En local, l’écran partagé est limité à deux joueurs, mais reste jouable, fluide et fonctionnel, que ce soit en mode docké ou via deux consoles reliées en sans-fil. L’affichage se compresse, les informations s’entassent, mais la lisibilité demeure, tant que les combats ne virent pas à la saturation. Ce n’est pas la version idéale, mais c’est une option solide, qui respecte l’esprit de salon que la série a toujours défendu.
L’interface, retravaillée pour la Switch, garde toute sa densité. Les menus regorgent d’options, de talents à débloquer, de cartes à explorer, d’inventaires à trier. En mode portable, le confort visuel souffre légèrement de cette richesse : les textes sont petits, les icônes parfois trop nombreux. Rien d’injouable, mais une fatigue visuelle latente qui accompagne les longues sessions de loot intensif.
D’un point de vue technique, The Handsome Collection affiche une stabilité appréciable, malgré quelques concessions évidentes. Les temps de chargement sont raisonnables, les transitions entre zones fluides, et les bugs graves absents. Le pop-in de textures existe, mais ne gêne pas l’action. Les ralentissements, rares, se manifestent surtout lors des séquences en coop avec effets multiples. Là encore, rien de rédhibitoire, juste un rappel discret des limites de la plateforme.
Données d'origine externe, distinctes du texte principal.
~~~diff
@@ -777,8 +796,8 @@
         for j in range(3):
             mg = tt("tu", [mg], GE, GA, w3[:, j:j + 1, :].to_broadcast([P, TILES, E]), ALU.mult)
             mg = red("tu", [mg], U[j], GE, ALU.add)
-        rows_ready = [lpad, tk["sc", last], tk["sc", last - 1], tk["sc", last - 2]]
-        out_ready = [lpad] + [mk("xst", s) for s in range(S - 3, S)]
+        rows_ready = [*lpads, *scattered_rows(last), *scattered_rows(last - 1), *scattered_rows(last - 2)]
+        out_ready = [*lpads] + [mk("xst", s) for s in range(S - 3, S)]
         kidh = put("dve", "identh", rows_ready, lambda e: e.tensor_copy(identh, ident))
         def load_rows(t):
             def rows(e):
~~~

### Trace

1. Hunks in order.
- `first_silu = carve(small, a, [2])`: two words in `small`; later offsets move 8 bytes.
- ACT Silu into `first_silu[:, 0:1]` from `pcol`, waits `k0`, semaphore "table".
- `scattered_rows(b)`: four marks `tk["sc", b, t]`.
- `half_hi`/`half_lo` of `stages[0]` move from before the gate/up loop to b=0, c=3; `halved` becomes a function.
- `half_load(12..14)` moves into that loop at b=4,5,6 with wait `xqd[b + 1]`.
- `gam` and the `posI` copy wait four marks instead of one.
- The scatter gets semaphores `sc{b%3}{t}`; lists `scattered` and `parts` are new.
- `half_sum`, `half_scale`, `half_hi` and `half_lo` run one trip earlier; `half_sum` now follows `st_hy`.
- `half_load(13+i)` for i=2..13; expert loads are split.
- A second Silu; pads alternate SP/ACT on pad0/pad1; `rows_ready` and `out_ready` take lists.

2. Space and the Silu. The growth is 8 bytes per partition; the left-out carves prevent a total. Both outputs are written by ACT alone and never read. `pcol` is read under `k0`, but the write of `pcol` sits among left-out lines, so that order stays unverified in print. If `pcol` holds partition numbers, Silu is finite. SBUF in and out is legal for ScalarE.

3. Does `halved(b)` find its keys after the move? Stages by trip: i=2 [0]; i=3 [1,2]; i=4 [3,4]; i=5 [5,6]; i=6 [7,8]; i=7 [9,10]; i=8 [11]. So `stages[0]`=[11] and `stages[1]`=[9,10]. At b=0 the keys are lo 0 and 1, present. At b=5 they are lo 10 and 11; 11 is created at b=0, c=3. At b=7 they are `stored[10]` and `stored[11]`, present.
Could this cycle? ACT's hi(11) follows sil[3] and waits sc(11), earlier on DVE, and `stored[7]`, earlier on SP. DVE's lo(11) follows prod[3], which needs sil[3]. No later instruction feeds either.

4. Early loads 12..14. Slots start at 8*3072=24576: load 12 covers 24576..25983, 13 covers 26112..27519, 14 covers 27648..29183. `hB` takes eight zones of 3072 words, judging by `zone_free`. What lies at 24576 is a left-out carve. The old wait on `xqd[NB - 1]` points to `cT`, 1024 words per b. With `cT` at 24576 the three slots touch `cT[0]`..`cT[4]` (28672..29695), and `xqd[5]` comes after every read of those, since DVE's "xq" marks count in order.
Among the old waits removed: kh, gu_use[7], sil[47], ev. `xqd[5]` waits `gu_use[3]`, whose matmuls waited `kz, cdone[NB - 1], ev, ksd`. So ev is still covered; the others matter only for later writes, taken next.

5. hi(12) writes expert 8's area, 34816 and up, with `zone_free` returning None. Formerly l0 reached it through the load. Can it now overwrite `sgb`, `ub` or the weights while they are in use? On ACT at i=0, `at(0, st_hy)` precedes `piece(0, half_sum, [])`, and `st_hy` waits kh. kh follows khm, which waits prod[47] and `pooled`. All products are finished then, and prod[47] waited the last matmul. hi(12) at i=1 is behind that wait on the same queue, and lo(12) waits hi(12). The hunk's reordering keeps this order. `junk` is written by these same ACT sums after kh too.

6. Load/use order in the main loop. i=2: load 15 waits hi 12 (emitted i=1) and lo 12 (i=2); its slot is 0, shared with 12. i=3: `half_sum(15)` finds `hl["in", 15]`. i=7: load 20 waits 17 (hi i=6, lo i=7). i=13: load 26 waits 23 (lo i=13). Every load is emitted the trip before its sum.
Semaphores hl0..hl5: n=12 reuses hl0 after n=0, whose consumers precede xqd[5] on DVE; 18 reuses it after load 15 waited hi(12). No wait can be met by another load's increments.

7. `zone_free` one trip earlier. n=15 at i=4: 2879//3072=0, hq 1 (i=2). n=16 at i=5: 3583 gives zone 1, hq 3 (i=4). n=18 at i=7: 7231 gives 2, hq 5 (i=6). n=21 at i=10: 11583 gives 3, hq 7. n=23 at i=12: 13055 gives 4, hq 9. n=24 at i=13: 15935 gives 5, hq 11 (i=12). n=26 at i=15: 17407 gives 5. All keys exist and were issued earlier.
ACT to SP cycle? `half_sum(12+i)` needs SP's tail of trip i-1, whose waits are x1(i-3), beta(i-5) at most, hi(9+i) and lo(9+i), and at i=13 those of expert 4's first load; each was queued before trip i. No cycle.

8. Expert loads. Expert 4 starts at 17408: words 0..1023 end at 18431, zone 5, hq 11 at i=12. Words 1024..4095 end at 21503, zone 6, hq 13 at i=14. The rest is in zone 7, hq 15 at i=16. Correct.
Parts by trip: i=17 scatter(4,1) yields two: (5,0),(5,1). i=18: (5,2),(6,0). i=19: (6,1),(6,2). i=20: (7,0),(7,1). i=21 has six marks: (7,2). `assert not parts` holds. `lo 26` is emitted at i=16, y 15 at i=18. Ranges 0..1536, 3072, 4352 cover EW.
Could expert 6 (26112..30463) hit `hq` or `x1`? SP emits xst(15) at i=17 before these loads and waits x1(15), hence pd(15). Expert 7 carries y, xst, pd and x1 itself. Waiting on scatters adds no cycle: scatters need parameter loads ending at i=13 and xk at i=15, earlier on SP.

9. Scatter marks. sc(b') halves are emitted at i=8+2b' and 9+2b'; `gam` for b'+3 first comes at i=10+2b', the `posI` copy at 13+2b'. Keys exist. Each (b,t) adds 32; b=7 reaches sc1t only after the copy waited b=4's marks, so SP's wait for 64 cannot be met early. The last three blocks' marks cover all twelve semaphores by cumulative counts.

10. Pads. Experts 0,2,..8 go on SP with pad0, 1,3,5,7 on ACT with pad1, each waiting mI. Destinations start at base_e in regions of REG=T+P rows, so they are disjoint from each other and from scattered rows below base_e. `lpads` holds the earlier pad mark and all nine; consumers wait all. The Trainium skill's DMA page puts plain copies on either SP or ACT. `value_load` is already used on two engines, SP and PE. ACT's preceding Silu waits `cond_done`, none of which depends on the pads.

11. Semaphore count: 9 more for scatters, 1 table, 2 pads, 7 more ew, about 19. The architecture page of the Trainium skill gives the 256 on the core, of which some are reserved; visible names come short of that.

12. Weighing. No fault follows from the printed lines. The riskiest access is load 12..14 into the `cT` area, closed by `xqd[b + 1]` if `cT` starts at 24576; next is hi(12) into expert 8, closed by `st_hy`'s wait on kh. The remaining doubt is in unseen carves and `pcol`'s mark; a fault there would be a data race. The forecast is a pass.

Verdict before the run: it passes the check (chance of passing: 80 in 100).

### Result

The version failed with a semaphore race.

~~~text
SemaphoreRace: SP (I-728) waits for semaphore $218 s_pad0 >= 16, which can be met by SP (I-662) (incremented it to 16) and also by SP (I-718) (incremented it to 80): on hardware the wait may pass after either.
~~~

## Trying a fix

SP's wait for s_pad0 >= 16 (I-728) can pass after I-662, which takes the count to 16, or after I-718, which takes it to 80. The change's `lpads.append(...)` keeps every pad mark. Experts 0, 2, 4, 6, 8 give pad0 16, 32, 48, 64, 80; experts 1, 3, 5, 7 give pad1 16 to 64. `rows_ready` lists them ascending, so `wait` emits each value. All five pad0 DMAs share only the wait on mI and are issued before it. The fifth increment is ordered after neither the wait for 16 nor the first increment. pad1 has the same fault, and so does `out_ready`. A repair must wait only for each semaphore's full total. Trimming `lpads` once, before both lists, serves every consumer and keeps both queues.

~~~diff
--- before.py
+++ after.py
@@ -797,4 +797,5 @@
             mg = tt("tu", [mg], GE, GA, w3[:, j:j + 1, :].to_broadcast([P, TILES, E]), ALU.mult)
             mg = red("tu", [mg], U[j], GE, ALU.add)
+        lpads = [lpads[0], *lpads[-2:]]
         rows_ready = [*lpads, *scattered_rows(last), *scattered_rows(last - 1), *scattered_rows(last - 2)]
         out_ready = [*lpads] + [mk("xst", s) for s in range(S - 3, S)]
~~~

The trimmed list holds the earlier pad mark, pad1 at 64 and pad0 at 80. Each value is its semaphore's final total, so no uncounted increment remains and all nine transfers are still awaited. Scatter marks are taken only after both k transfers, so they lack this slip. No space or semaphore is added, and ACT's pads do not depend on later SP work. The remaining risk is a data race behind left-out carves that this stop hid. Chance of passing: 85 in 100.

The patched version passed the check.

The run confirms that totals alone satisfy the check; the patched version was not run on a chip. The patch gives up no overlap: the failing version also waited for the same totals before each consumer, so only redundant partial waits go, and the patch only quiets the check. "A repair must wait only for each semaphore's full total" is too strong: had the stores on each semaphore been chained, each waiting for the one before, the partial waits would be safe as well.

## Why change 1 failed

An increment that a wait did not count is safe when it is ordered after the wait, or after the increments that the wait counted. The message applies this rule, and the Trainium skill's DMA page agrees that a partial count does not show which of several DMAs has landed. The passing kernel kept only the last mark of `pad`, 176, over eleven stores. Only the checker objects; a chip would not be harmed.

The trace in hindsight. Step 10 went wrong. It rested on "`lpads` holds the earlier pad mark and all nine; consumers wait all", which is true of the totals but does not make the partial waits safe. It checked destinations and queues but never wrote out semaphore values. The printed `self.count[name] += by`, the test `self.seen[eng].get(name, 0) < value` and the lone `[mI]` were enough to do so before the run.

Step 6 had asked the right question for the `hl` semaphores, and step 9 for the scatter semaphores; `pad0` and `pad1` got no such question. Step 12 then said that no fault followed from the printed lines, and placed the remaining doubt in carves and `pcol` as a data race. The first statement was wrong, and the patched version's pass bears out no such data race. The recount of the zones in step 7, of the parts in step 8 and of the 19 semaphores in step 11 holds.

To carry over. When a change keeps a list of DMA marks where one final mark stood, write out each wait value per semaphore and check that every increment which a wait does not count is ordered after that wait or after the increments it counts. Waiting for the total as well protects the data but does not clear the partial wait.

Enfin, l’ensemble du contenu est bien là : Borderlands 2, The Pre-Sequel, tous les DLC, les extensions narratives, les défis, les cosmétiques. Pas d’omission, pas de version tronquée. Il s’agit d’une édition intégrale, qui respecte la démesure de la licence tout en la rendant nomade, partagée, et suffisamment stable pour durer.